You can click the icon for the scan log to view detailed information about scan events. For more information, see Viewing the scan log.
The Completed Assets table lists assets for which scanning completed successfully, failed due to an error, or was stopped by a user. The New Vulnerabilities and Remediated Vulnerabilities columns in the table reveal the count of newly discovered and remediated vulnerabilities for each asset for all scans after November 30, 2022.
The Incomplete Assets table lists assets for which the scan is pending, in progress, or has been paused by a user. Additionally, any assets that could not be completely scanned because they went offline during the scan are marked Incomplete when the entire scan job completes.
Duplicate Scan Entries
If a scan failed to complete and restarted, you may temporarily see duplicate entries for the same scan - one for the failed attempt and another for the new scan that has yet to complete.
These tables list every asset's fingerprinted operating system (if available), the number of vulnerabilities discovered on it, and its scan duration and status. You can click the address or name link for any asset to view more details about, such as all the specific vulnerabilities discovered on it.
The table refreshes throughout the scan with every change in status.
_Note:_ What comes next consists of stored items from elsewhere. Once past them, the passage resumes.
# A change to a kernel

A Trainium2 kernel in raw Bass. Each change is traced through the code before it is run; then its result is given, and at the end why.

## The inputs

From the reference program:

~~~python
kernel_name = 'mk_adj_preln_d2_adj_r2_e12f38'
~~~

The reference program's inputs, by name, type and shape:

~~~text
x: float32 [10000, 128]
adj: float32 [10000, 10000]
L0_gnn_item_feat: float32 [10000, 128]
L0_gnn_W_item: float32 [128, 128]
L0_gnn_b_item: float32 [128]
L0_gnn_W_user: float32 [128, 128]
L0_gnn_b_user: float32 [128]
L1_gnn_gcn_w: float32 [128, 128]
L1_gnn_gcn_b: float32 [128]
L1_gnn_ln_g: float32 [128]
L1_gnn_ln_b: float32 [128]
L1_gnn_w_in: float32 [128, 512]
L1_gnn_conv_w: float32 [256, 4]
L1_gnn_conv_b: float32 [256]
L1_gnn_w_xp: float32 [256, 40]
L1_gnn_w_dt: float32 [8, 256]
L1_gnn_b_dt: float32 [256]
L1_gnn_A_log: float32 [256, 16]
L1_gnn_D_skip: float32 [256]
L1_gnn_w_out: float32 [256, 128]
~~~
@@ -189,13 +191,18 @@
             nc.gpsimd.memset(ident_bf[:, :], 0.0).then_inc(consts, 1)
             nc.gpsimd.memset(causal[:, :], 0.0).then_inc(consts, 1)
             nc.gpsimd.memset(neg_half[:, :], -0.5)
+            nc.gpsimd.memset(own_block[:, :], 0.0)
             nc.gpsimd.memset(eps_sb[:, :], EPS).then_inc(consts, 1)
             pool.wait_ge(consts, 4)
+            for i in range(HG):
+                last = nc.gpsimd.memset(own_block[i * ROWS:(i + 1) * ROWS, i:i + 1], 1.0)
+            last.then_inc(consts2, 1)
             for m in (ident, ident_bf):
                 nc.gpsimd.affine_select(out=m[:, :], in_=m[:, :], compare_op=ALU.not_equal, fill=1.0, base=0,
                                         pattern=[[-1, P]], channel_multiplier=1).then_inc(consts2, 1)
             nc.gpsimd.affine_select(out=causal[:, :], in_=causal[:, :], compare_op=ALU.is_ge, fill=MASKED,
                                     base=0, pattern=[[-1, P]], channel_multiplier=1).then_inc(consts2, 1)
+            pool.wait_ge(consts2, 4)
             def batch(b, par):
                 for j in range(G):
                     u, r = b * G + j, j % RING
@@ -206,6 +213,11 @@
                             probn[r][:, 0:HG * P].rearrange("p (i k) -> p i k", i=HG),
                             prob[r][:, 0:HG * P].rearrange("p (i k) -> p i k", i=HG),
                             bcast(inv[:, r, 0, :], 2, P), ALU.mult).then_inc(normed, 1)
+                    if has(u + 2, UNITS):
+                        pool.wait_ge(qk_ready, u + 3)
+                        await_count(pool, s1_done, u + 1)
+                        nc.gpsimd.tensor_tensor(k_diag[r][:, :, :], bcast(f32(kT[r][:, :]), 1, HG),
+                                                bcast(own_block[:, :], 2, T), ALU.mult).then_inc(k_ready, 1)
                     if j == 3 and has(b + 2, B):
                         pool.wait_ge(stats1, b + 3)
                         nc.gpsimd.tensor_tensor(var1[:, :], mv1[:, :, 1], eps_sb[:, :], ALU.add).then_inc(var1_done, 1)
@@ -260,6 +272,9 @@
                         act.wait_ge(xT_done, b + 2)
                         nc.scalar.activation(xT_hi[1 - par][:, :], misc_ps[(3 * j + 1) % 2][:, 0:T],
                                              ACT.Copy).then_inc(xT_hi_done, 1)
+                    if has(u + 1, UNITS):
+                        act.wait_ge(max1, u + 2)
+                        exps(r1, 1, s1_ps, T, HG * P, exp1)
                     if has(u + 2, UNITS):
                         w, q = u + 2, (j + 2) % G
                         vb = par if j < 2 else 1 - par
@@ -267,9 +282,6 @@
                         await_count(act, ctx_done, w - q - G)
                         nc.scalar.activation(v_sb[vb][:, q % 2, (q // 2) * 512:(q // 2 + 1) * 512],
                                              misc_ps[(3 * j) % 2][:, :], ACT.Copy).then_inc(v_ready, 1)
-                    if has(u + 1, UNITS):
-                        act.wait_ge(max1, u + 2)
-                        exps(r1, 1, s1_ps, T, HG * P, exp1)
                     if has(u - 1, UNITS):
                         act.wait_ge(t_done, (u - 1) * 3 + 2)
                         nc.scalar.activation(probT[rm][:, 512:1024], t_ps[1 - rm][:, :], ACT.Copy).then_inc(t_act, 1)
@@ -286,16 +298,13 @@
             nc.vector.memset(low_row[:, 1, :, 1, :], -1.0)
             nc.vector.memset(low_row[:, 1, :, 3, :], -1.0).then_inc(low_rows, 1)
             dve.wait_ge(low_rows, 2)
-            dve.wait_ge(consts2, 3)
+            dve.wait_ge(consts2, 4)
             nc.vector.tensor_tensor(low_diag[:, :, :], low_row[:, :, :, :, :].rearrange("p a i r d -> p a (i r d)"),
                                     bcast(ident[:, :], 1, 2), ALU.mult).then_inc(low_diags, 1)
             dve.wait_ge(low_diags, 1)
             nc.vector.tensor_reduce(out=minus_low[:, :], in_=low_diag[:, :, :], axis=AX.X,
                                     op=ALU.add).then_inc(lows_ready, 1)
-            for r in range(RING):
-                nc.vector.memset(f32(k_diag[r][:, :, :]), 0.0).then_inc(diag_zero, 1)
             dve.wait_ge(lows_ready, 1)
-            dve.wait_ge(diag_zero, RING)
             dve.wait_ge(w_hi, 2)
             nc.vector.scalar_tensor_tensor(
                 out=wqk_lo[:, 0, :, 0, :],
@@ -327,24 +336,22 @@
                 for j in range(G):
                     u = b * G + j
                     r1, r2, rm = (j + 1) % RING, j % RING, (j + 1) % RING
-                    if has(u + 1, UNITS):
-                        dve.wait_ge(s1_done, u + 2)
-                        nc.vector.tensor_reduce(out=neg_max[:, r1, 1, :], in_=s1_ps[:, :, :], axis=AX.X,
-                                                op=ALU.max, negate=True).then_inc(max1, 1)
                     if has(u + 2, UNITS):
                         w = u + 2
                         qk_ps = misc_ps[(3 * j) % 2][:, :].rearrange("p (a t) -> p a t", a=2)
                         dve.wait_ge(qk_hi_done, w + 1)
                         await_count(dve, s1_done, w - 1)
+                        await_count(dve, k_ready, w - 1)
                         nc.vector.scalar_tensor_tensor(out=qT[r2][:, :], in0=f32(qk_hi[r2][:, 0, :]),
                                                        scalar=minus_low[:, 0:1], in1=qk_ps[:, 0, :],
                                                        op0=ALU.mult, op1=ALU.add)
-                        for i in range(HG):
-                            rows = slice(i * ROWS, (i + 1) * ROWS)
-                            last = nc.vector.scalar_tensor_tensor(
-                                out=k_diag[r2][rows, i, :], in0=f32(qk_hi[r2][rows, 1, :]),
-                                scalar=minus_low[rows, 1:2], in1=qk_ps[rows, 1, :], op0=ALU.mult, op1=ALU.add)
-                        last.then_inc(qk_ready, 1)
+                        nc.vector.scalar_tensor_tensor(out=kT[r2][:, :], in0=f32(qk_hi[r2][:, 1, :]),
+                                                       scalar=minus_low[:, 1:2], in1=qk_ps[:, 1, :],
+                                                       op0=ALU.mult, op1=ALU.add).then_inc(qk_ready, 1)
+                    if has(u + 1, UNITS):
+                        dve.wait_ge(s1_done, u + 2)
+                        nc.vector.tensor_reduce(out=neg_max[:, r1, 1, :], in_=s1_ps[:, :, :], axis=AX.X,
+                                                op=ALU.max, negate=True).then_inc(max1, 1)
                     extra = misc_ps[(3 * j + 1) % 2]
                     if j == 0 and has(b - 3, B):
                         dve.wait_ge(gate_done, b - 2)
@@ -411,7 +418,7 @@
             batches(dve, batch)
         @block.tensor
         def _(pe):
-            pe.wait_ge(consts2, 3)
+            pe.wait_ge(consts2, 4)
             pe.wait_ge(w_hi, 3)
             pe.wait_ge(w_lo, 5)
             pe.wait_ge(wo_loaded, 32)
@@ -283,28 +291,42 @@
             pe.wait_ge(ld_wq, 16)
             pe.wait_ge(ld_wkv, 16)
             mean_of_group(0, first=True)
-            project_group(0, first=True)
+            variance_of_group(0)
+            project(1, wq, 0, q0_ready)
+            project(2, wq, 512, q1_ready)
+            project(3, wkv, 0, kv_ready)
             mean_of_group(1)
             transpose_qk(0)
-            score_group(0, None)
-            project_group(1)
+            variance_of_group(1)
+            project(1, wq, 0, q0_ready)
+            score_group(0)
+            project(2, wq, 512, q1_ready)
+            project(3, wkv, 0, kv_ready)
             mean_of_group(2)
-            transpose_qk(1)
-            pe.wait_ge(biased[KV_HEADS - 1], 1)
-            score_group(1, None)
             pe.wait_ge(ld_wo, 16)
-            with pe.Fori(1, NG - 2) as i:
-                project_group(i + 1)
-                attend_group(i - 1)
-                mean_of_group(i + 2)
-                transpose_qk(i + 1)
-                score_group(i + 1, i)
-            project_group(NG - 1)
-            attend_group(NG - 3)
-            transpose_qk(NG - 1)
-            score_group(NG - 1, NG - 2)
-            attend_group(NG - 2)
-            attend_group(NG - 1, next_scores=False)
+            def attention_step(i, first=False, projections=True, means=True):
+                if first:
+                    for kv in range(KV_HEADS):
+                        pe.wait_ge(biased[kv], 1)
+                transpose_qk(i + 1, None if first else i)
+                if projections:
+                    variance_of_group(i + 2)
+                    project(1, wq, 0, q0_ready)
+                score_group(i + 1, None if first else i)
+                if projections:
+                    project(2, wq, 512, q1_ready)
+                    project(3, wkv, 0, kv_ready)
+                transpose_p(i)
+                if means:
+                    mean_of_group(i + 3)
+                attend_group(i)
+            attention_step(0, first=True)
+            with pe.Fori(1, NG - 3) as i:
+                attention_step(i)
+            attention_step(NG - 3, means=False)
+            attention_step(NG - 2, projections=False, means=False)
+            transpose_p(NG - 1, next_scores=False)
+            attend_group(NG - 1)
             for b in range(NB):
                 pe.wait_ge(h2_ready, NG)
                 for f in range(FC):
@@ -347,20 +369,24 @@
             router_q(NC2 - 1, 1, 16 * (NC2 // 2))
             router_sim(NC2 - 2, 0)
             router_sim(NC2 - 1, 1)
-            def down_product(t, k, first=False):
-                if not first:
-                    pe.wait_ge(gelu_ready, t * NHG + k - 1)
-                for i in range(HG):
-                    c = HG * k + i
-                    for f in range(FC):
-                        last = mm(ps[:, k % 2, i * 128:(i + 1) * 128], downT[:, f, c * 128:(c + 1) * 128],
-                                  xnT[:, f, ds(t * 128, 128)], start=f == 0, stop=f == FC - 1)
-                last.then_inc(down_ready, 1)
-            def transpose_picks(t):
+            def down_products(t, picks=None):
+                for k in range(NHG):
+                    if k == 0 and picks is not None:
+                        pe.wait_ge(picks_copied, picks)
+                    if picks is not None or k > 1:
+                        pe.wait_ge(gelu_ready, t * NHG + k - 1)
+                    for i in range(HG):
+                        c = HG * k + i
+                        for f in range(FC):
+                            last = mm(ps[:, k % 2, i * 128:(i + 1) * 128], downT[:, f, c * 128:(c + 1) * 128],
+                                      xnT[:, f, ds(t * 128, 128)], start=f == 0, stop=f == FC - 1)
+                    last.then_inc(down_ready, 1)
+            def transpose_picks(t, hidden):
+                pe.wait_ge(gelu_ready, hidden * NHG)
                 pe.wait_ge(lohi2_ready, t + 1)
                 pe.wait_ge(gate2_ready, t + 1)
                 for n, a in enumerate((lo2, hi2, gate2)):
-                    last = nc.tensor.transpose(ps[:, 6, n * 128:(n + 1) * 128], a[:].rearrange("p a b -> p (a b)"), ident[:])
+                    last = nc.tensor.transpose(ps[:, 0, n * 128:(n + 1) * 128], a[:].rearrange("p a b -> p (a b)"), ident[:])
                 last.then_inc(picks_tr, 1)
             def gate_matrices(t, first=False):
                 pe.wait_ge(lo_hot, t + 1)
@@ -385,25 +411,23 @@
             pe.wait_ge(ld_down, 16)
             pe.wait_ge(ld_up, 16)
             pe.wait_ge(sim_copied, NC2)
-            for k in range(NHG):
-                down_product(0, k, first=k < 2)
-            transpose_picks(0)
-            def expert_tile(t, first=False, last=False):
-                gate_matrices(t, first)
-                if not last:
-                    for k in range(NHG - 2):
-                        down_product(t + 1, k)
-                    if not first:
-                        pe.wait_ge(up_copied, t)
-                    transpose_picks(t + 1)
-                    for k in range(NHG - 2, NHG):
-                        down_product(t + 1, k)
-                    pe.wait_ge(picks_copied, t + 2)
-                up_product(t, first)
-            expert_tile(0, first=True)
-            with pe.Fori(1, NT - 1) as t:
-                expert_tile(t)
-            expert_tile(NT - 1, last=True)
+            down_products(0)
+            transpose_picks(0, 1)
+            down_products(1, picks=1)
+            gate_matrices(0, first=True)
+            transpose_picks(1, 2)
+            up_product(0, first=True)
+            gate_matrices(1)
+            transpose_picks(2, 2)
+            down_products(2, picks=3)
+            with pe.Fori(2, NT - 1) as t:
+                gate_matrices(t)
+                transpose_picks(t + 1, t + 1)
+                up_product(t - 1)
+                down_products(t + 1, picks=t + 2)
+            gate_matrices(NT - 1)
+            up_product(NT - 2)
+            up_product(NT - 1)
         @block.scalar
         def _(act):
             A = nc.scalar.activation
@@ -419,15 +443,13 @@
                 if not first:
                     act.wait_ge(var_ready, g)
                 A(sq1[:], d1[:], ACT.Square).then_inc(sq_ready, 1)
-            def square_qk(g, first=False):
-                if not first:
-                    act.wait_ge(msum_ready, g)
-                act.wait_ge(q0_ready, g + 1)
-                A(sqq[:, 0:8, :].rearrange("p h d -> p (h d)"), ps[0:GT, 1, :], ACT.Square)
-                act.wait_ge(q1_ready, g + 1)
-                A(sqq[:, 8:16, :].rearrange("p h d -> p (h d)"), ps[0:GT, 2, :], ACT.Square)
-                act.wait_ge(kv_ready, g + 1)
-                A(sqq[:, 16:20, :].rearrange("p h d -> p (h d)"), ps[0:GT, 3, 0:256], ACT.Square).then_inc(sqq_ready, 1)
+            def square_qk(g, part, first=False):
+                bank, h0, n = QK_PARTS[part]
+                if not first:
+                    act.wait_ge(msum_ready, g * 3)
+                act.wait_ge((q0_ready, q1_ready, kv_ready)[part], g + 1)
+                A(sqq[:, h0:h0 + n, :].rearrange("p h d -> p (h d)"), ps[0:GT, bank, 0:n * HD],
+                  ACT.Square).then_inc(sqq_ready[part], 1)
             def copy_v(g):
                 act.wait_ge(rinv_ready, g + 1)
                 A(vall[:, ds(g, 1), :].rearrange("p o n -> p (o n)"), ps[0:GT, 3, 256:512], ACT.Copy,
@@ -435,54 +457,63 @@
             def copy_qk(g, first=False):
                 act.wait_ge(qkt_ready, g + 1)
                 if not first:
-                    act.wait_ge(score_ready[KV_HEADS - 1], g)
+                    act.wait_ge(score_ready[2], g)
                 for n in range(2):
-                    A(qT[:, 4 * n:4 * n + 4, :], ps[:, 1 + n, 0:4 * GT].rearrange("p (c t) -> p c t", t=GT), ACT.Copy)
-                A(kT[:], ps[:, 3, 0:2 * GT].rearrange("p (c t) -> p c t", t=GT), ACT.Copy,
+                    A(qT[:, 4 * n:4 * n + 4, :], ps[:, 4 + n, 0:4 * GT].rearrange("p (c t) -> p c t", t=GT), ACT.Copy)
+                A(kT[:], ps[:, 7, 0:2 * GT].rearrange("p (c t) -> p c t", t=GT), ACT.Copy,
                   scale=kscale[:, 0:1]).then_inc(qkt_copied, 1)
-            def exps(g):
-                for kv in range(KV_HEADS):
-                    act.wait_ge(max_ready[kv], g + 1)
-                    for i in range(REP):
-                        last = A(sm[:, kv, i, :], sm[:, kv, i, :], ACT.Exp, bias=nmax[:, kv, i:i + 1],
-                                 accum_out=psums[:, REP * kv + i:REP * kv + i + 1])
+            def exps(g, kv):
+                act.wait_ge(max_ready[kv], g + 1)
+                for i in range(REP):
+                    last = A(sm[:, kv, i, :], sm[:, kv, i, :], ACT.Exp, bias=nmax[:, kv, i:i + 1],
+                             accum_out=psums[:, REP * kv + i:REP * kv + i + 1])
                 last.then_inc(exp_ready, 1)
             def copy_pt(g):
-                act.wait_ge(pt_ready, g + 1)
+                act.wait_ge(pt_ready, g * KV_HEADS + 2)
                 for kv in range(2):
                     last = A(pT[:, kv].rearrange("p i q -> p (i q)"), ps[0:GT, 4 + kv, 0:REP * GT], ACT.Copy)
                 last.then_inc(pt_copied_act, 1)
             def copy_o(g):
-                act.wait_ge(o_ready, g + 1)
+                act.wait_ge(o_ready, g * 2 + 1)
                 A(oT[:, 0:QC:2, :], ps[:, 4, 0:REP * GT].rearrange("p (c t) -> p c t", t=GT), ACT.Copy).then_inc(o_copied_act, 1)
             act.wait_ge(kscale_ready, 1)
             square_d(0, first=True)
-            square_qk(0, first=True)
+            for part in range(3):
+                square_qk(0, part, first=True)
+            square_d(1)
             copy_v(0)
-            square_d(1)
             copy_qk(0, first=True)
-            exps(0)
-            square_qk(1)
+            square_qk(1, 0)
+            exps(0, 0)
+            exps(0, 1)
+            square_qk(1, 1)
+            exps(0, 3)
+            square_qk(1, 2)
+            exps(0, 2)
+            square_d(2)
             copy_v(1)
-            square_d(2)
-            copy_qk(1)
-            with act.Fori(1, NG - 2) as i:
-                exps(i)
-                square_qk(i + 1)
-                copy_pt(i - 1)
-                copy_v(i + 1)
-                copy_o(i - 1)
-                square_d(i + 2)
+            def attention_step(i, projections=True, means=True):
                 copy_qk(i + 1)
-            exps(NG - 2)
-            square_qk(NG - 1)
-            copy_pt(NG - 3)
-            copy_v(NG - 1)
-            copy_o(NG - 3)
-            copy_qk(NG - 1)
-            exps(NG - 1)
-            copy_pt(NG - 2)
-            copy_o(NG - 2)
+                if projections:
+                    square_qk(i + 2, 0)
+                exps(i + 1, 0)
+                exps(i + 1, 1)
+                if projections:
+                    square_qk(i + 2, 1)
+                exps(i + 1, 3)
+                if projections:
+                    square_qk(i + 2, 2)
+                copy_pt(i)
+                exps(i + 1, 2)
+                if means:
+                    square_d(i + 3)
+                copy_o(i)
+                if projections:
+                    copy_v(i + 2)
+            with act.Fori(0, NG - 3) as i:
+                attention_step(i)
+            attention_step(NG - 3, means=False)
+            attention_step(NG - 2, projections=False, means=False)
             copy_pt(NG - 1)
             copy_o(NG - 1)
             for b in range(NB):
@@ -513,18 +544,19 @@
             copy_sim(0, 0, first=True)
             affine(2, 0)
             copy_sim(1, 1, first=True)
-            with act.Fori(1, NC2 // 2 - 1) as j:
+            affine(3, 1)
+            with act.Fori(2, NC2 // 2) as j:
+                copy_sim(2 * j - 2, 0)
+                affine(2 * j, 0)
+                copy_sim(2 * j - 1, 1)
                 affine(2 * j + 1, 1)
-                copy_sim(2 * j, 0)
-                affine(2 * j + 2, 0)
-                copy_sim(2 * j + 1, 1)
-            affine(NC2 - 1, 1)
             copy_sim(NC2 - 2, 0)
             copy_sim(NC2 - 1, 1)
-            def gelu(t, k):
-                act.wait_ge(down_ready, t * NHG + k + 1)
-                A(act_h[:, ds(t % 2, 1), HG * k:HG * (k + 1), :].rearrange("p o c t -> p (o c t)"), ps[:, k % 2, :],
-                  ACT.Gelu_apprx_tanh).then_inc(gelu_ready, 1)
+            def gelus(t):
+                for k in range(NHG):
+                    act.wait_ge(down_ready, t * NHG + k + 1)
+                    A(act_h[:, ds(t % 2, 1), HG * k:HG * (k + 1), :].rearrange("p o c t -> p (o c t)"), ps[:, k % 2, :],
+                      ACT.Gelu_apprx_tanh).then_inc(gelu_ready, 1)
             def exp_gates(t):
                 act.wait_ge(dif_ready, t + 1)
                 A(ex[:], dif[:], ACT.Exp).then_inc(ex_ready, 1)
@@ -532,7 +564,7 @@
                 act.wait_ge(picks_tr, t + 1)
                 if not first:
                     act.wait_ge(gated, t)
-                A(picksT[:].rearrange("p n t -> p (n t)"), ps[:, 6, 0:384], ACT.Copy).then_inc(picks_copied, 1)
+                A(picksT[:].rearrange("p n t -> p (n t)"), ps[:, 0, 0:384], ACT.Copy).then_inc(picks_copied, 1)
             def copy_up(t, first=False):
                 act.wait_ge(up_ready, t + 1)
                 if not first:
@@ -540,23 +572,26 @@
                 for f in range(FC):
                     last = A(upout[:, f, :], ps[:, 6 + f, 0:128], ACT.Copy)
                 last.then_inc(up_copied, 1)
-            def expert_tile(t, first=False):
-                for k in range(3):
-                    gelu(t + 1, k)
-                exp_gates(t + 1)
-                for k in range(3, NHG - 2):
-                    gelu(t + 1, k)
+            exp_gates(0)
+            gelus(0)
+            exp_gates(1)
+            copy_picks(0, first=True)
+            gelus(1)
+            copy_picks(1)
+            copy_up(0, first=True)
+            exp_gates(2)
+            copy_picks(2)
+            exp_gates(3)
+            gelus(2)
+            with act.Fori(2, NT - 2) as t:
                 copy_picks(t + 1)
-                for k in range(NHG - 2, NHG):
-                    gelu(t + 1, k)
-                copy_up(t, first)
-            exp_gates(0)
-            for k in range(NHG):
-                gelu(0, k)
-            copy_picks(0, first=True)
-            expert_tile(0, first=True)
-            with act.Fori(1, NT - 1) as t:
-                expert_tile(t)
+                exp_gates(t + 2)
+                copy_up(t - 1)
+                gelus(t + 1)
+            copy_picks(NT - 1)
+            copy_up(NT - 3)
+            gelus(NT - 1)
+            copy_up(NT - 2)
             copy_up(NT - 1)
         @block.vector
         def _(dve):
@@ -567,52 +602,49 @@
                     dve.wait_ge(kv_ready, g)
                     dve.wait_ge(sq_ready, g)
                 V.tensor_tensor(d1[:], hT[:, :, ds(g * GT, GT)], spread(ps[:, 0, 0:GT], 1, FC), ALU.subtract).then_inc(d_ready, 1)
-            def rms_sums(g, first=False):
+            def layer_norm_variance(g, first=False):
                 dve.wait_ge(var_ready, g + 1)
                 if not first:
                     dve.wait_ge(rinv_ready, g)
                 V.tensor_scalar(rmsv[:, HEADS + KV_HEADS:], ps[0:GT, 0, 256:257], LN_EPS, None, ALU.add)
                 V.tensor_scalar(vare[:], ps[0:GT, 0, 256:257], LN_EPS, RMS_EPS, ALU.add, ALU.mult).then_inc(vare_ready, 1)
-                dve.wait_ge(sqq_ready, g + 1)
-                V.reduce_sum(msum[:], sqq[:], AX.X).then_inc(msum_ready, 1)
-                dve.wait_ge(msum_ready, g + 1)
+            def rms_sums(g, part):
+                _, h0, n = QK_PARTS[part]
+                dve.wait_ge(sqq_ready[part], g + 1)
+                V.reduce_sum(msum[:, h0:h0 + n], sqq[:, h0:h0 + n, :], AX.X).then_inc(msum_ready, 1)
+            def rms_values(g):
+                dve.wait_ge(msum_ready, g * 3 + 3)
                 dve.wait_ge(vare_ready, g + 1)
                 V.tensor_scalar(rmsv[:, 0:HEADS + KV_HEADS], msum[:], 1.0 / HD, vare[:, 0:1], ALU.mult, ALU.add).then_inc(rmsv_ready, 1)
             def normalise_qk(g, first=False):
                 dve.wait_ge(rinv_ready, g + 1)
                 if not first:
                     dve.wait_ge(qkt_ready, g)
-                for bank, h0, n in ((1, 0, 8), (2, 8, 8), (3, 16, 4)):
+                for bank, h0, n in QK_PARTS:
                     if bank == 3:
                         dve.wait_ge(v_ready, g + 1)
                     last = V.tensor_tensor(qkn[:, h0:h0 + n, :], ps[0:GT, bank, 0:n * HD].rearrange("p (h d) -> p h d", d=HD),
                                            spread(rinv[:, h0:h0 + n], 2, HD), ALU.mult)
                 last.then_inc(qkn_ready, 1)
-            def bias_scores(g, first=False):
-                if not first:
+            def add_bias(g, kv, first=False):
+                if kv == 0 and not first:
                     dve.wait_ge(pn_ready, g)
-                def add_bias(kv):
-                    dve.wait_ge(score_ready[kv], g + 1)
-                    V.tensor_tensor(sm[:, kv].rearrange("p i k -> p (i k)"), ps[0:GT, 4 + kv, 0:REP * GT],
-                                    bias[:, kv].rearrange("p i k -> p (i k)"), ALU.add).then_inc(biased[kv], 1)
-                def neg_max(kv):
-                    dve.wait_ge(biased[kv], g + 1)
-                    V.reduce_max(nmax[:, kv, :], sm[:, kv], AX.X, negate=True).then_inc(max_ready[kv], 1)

You can disable the automatic refresh by clicking the icon at the bottom of the table. This may be desirable with scans of large environments because the constant refresh can be a distraction.
Pause, resume, and stop a scan
If you are a user with appropriate site permissions, you can pause, resume or stop manual scans and scans that have been started automatically by the application scheduler.
You can pause, resume, or stop scans in several areas:
- The Home page
- The Sites page
- The page for the site that is being scanned
- The page for the actual scan
- Click the Pause icon for the scan on the Home, Sites, or specific site page.
- Click OK to confirm that you want to pause the scan.
- To resume a paused scan, click the Resume icon for the scan on the Home, Sites, or specific site page; or click the Resume Scan button on the specific scan page.
- Click OK to confirm that you want to resume the paused scan.
- Click the Stop icon for the scan on the Home, Sites, or specific site page.
- Click OK to confirm.
The stop operation may take 30 seconds or more to complete pending any in-progress scan activity.
View history for all scans
You can quickly browse the scan history for your entire deployment by seeing the Scan History page.
From the Administration page, click the view link for Scan History.
The interface displays the Scan History page, which lists all scans, plus who started or restarted the scan, the total number of scanned assets, discovered vulnerabilities, and other information pertaining to each scan. You can click the date link in the Completed column to view details about any scan.
You can download the log for any scan as discussed in the preceding topic.